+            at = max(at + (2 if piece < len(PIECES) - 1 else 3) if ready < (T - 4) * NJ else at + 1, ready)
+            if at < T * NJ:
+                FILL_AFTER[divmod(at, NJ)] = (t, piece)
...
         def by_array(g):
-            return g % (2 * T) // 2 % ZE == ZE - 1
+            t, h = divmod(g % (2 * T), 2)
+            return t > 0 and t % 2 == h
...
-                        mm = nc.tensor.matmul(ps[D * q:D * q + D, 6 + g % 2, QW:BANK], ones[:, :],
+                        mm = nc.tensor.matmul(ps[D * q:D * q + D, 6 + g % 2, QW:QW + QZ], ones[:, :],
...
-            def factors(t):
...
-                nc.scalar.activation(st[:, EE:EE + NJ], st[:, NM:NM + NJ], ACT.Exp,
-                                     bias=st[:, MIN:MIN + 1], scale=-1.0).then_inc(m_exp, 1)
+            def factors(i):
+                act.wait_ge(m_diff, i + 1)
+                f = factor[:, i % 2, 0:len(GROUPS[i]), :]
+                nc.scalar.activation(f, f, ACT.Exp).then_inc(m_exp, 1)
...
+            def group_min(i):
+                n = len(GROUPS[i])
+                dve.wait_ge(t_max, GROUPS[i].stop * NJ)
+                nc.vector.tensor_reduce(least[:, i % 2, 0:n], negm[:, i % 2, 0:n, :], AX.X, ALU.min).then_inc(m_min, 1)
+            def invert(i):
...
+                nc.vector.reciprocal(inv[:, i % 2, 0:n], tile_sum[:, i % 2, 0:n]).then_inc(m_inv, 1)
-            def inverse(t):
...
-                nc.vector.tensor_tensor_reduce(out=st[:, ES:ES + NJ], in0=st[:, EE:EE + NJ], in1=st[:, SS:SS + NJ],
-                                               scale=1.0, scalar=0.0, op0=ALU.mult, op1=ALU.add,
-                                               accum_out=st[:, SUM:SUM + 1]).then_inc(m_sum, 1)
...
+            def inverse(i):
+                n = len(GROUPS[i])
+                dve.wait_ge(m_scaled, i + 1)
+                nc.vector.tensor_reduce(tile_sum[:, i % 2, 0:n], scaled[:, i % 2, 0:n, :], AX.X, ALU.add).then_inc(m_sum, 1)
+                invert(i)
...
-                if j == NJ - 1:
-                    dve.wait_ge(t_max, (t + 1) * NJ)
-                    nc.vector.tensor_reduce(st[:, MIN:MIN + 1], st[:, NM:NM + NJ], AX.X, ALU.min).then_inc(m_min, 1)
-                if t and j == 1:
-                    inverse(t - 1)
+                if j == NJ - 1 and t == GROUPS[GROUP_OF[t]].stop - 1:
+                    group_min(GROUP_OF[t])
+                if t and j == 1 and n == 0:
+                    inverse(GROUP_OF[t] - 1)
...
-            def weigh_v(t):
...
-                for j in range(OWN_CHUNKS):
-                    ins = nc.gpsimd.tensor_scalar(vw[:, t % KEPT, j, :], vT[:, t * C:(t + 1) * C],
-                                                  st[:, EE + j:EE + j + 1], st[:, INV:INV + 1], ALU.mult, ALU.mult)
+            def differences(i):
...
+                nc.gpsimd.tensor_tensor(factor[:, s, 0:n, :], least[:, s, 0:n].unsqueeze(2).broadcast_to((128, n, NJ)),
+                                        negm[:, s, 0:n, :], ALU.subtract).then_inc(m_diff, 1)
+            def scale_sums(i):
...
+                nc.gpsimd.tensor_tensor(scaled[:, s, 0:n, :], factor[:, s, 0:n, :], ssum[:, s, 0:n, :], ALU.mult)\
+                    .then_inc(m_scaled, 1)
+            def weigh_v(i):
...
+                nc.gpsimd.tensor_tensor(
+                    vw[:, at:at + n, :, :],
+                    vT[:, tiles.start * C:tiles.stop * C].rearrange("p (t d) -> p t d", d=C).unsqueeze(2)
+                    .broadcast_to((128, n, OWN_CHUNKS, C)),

━━━━━━━━━━━━━━━━━━━━

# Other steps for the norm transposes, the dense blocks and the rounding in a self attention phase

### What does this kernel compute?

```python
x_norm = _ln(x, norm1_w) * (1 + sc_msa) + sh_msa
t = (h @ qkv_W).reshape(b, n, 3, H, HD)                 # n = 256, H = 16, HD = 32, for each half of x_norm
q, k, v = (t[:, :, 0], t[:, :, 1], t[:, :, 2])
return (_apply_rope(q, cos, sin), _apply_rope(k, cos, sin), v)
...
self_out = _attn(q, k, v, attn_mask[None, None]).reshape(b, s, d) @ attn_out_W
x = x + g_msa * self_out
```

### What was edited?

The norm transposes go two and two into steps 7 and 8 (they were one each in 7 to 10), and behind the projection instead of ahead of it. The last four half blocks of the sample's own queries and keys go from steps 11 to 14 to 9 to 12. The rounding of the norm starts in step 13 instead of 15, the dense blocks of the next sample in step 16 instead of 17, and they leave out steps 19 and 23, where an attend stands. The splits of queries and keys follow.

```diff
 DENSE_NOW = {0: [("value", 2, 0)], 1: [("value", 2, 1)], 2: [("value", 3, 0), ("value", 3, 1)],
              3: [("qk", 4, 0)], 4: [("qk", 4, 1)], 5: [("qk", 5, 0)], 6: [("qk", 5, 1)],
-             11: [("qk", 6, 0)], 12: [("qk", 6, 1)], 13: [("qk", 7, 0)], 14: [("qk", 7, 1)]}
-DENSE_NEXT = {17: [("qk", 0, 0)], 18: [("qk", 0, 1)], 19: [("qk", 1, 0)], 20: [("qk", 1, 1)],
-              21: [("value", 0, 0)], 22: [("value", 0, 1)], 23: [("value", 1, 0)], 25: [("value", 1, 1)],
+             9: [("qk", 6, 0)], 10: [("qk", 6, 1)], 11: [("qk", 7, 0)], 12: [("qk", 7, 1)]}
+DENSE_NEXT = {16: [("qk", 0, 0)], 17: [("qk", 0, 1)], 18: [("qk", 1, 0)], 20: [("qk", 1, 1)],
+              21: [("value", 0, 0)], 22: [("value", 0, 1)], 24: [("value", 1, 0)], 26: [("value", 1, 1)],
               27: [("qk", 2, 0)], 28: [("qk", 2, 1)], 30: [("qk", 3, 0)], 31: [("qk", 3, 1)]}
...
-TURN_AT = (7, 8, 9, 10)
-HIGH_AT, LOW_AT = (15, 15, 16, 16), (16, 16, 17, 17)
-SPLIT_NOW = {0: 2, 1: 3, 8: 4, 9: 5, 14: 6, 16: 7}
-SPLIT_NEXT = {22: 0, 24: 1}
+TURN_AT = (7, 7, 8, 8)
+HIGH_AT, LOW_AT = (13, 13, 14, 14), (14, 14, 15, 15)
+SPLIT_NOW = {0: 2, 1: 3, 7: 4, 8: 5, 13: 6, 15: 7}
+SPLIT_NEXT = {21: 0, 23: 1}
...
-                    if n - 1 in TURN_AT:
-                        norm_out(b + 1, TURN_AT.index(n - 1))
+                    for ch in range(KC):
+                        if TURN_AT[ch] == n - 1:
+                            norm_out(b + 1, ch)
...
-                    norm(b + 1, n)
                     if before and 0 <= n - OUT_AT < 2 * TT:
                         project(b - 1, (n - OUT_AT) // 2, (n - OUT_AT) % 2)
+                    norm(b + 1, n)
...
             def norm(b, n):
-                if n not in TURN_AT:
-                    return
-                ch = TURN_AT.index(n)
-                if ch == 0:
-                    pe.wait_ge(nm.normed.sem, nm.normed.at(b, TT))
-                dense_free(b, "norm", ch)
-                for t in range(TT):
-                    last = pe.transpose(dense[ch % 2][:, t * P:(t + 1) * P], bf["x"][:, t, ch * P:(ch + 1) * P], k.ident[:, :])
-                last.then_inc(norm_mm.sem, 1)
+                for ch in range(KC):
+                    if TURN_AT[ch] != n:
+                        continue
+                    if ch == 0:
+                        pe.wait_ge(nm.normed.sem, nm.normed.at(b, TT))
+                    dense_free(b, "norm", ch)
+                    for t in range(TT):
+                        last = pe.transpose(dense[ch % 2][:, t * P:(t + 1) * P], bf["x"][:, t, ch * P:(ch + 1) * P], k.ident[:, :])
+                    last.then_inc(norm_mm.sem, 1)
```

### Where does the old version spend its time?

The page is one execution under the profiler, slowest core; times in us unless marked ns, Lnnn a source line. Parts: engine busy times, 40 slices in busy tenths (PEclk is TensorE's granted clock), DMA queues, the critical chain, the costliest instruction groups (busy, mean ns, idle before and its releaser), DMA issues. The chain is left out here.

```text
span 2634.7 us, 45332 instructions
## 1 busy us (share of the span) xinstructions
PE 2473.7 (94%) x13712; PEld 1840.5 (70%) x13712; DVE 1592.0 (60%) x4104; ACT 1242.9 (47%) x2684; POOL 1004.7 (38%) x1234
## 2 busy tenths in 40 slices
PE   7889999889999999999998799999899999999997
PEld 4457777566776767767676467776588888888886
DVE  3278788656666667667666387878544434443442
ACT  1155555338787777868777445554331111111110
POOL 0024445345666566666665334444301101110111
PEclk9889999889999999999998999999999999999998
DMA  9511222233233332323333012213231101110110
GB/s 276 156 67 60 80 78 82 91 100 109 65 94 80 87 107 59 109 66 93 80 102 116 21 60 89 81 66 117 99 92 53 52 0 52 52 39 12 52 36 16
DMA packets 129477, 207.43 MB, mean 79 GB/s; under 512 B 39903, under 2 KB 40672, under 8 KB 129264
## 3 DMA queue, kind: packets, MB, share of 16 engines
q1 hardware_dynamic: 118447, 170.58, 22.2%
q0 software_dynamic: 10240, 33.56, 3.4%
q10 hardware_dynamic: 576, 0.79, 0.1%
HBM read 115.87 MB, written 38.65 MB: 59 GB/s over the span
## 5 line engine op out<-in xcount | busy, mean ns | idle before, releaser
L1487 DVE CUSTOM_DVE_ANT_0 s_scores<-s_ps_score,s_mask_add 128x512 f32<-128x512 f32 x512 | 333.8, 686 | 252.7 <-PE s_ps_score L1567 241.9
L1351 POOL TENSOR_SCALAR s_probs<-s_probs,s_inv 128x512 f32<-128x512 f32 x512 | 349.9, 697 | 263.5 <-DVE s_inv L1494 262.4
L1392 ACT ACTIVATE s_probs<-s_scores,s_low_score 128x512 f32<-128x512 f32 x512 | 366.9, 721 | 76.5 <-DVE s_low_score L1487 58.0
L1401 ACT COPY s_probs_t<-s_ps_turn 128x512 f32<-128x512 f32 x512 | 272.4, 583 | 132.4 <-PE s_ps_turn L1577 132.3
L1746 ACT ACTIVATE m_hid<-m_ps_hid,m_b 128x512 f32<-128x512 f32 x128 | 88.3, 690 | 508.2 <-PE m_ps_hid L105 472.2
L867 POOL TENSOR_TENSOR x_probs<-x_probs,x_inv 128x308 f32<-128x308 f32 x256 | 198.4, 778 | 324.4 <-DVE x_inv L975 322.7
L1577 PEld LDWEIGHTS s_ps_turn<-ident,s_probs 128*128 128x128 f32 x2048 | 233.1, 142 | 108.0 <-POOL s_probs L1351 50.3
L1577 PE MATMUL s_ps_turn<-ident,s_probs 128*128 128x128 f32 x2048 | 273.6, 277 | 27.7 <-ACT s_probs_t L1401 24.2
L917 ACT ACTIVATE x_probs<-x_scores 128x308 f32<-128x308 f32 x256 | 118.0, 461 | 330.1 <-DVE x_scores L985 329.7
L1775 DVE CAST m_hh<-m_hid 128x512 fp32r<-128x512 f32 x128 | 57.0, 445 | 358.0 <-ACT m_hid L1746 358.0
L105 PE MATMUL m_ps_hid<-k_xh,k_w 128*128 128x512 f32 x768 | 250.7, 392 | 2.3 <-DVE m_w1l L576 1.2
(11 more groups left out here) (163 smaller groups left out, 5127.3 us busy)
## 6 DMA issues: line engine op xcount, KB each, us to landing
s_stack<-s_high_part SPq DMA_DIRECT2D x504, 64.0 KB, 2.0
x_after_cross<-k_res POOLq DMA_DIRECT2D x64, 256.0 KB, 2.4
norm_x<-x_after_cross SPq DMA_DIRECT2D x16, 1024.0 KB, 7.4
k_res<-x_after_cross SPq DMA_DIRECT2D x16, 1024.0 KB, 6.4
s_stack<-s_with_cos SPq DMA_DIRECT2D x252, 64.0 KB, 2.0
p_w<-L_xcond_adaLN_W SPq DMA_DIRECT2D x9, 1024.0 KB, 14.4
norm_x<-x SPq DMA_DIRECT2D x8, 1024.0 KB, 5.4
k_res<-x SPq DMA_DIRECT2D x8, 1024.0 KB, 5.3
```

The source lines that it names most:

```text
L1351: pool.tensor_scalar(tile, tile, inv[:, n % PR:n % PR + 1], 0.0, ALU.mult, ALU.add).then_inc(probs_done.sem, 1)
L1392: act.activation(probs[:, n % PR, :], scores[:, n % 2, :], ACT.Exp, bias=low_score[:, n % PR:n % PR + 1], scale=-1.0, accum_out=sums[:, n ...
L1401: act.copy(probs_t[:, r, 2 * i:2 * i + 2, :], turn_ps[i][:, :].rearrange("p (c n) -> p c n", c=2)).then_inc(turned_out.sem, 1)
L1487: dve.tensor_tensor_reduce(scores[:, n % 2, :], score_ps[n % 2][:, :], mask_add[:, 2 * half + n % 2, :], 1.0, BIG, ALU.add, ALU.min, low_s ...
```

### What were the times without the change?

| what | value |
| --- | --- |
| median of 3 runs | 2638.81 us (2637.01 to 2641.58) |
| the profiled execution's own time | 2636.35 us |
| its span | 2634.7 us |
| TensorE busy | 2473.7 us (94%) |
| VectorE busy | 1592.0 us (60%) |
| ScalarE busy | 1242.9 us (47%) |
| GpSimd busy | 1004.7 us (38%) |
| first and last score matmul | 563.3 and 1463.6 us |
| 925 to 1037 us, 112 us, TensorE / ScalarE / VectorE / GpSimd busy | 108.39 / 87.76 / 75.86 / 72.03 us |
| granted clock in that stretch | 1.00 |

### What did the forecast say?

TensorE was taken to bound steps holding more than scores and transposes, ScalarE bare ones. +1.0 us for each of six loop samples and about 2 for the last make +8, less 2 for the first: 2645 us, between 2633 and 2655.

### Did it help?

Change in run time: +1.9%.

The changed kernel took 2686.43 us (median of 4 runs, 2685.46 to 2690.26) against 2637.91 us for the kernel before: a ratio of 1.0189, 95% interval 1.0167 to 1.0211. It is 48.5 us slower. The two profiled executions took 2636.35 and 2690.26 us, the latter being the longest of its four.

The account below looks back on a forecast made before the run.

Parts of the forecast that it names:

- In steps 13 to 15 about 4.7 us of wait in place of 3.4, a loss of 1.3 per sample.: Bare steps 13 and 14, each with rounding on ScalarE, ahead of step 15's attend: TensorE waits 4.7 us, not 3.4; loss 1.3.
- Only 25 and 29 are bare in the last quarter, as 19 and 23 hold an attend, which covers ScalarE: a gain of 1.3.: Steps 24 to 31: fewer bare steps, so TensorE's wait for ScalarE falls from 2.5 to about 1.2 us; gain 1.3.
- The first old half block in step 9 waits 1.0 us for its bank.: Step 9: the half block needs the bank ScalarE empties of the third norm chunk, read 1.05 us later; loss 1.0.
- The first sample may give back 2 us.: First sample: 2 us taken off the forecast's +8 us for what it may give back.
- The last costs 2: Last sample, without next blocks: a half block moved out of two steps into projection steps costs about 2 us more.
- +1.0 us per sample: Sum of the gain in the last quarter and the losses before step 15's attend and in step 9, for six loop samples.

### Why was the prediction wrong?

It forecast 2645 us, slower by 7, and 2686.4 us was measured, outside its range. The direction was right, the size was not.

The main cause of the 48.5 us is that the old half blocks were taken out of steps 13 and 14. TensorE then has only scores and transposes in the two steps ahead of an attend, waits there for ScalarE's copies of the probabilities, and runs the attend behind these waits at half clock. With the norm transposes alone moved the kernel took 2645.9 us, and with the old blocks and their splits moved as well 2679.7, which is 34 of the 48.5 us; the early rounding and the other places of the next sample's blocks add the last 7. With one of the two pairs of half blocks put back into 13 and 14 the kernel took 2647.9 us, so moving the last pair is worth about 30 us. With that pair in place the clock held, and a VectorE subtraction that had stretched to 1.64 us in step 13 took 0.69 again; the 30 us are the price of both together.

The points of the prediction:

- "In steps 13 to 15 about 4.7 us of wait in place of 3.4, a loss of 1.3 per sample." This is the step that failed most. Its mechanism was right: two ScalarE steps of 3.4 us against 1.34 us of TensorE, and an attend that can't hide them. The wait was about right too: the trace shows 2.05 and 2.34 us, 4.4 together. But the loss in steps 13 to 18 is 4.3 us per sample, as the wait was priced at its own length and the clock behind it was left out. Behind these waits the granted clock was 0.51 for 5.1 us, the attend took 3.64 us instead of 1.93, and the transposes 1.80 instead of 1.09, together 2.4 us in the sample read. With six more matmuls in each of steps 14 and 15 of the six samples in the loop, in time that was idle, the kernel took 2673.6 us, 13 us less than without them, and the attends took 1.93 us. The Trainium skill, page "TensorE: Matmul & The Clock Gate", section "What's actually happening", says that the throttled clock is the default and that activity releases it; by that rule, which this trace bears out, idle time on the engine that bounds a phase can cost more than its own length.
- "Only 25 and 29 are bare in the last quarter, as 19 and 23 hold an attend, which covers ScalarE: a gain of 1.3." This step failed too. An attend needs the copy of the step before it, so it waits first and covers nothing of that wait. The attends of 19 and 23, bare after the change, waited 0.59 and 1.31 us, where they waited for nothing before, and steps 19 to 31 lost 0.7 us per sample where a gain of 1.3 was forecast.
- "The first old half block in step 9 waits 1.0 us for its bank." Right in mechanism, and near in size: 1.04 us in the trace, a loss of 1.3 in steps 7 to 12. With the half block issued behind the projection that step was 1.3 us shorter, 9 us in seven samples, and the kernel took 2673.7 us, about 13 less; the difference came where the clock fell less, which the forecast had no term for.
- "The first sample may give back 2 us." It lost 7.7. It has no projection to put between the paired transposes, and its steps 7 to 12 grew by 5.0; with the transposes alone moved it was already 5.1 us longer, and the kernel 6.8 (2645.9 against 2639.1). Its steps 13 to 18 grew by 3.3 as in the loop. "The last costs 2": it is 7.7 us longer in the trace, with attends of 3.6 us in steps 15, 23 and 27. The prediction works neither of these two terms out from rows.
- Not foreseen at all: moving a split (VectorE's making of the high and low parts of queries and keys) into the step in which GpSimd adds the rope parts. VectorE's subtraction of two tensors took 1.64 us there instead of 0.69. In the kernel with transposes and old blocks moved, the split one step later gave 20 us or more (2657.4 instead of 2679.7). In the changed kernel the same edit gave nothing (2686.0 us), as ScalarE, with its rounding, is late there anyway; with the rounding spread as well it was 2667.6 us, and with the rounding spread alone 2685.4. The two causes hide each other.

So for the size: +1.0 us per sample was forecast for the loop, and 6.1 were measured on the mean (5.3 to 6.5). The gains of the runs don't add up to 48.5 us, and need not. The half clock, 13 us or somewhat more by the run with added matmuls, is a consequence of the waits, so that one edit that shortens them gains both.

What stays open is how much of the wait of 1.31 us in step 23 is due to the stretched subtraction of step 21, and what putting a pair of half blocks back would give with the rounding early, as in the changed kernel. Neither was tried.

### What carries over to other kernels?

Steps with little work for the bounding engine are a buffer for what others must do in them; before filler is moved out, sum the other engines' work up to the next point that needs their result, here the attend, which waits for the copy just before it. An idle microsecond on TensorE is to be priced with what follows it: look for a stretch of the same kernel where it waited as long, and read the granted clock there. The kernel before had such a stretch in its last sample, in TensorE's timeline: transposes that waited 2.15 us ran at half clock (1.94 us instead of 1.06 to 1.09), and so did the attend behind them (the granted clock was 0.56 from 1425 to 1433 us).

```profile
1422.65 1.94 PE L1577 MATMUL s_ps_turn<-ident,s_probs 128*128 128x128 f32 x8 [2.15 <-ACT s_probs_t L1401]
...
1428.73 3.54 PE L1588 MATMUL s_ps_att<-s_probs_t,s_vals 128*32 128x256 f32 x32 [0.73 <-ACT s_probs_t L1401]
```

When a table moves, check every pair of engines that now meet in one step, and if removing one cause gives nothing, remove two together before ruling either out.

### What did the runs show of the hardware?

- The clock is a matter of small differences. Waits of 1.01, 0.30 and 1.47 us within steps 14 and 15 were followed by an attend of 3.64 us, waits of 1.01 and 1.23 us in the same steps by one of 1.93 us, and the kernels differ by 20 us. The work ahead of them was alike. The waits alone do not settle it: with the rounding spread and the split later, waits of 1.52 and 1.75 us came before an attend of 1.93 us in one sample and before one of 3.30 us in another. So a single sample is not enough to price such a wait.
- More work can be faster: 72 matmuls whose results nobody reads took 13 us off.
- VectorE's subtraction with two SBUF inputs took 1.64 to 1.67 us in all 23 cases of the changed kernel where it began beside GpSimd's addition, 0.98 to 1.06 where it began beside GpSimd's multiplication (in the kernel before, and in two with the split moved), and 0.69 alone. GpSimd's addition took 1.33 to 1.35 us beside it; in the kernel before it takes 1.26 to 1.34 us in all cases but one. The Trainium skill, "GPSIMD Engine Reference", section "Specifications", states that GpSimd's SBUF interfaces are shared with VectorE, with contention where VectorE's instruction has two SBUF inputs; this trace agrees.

━━━━━━━━━━━━━━━━━━━━

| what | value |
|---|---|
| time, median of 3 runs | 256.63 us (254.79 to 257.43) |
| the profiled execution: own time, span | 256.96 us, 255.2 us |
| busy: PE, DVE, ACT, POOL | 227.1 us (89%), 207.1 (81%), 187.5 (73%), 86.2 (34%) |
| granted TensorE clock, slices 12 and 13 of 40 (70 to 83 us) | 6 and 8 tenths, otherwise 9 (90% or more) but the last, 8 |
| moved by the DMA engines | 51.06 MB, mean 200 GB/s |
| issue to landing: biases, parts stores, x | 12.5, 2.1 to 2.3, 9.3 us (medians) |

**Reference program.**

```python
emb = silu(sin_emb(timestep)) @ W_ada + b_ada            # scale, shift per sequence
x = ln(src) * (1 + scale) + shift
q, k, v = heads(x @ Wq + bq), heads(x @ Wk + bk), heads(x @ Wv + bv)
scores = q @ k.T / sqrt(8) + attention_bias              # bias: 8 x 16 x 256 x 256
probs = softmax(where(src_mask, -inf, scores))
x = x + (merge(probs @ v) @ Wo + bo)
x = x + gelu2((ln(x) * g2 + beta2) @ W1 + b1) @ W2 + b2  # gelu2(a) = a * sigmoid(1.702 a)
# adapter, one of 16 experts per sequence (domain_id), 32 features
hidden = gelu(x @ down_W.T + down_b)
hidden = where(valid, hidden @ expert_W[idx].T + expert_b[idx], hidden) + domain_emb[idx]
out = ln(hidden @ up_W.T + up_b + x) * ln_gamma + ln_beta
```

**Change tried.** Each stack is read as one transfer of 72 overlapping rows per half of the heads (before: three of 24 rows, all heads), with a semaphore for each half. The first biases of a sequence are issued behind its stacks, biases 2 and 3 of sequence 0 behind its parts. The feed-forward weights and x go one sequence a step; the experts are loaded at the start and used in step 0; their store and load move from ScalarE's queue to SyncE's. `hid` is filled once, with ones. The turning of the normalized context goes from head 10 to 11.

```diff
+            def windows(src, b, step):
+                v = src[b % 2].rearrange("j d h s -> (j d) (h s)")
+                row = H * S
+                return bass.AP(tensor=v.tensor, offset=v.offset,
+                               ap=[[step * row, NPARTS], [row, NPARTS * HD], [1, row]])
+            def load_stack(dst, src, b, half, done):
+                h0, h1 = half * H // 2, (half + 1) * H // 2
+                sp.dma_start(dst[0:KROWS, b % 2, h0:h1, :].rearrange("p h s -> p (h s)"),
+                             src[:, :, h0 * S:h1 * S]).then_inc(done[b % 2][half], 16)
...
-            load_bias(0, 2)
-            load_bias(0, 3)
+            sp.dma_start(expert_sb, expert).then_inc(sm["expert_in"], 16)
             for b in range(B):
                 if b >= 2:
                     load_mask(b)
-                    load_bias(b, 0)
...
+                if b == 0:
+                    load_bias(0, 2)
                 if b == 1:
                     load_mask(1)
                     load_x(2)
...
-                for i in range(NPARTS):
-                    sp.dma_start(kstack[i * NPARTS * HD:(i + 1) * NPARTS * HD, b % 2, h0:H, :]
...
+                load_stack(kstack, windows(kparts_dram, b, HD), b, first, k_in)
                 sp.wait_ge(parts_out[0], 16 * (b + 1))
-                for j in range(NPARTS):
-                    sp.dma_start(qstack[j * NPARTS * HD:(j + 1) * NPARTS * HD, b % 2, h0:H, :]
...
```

━━━━━━━━━━━━━━━━━━━━

Which of the lines in the data hold the string "activation"? Report each of them by copying it.

-                nc.scalar.activation(st[:, EE:EE + NJ], st[:, NM:NM + NJ], ACT.Exp,
+                nc.scalar.activation(f, f, ACT.Exp).then_inc(m_exp, 1)
L1392: act.activation(probs[:, n % PR, :], scores[:, n % 2, :], ACT.Exp, bias=low_score[:, n % PR:n % PR + 1], scale=-1.0, accum_out=sums[:, n ...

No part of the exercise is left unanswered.